I have split my dataframe according to a range of sub-intervals of one column of continuous data:
Data1 <- read.csv(file.choose(), header = T)
# Order (ascending)by size
Group.order <- order(GroupN)
# Assign label to data frame ordered by group
Data1.group.order <- Data1[Group.order, ]
# Set a range of sub-intervals we wish to split the ordered data into
range <- seq(0, 300, by=75)
# Use the split function to split the ordered data, using the cut function which will
# cut the numeric vector GroupN by the value 'range'
Split.Data1 <- split(Data1.group.order, cut(Data1.group.order$GroupN, range))
With the data split, I now need to find the mean value of one of the columns in all sub-sets of the data frame but despite a lot of effort I'm struggling.
However, I have been to able to find the mean of multiple columns across the whole split data frame using the lapply function, but not one column on its own.

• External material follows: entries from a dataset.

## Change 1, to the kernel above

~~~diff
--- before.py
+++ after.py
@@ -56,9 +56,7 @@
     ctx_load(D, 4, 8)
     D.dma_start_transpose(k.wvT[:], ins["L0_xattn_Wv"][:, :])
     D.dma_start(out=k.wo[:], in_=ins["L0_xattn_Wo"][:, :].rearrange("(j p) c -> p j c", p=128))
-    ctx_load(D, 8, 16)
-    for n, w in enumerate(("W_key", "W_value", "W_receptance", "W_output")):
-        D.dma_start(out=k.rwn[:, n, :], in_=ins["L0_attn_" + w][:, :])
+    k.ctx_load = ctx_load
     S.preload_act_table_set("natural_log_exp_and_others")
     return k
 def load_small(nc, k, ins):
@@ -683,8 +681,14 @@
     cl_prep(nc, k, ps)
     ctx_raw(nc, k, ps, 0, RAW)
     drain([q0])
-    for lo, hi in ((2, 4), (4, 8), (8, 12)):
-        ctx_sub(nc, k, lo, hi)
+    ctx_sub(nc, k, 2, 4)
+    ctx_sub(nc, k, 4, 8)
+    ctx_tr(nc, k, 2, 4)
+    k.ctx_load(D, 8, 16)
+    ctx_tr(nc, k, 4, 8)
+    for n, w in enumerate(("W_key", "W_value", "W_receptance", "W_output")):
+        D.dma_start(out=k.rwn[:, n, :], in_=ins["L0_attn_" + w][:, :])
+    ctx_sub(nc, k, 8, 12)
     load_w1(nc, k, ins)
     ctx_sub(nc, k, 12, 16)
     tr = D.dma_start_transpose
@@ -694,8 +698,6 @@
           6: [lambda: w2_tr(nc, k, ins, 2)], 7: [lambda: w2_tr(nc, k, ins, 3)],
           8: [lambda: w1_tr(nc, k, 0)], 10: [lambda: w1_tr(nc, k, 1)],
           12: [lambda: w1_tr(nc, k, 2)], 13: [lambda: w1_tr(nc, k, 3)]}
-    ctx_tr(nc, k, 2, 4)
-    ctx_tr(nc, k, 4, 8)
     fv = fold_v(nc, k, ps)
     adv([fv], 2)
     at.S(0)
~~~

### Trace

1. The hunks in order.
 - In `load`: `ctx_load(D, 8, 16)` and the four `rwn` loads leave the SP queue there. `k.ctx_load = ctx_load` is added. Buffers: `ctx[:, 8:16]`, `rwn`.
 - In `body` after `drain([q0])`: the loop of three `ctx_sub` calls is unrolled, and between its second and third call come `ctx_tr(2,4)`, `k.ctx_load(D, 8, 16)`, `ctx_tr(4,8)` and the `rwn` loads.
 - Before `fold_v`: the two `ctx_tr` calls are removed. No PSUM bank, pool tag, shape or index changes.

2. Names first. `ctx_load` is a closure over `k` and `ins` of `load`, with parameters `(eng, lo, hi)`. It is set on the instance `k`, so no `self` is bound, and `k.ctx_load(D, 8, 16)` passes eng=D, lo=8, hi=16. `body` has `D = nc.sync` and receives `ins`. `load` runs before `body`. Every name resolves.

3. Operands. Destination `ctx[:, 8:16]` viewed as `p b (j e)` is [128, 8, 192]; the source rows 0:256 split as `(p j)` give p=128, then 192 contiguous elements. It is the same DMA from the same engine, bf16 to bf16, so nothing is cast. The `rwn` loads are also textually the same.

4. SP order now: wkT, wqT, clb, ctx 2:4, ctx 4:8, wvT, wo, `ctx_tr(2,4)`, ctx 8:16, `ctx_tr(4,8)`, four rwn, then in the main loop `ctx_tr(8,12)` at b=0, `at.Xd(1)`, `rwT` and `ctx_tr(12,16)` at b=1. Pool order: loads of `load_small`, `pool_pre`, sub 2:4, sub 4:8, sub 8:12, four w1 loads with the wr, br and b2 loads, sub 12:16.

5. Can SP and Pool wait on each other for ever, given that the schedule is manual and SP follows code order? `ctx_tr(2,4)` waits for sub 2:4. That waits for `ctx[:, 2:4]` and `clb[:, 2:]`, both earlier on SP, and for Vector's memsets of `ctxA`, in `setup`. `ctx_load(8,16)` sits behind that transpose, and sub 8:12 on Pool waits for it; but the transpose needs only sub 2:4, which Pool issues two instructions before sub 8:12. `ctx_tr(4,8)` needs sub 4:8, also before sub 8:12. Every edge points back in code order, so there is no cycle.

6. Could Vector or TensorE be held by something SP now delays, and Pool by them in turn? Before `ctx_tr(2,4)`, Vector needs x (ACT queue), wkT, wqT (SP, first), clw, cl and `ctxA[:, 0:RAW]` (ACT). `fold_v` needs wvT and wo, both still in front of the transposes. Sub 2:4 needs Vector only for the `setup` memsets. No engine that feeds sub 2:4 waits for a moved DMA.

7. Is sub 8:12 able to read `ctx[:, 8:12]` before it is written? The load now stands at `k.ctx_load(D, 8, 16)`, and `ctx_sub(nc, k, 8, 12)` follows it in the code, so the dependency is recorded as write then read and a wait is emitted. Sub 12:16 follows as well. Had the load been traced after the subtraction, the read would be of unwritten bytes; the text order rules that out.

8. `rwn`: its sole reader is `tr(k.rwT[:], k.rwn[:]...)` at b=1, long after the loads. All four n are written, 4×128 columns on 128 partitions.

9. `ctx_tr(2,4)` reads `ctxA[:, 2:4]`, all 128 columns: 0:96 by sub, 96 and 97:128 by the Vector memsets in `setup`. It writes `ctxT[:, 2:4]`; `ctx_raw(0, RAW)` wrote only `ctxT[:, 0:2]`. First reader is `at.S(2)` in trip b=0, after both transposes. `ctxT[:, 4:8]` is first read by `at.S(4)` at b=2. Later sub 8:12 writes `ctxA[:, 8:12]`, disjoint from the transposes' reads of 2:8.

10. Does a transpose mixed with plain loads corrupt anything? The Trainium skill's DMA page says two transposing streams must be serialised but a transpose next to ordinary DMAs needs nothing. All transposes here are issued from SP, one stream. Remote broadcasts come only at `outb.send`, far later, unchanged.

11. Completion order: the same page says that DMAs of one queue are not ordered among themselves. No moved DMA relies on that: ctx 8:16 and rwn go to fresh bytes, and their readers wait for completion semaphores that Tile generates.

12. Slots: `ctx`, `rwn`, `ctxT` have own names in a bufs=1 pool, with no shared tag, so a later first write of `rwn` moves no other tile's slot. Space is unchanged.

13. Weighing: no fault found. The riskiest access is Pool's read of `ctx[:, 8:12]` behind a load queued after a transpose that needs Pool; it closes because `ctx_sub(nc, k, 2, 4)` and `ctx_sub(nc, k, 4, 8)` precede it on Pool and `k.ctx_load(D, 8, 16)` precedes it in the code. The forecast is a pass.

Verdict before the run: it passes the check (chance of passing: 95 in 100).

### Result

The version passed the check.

Any help would be appreciated.
EDIT: I am an R newbie, so what I really want to do is look at a distribution of variable x for each sub-set of the data frame, i.e. x-axis = 0-75, 75-150, 150-225, 225-300, y-axis = variable x. My planning was to split the data, find the mean values of variable x for each subset of the dataframe, then plot variable x by the intervals I subset the dataframe by. However, I'm sure there's a better way of doing this!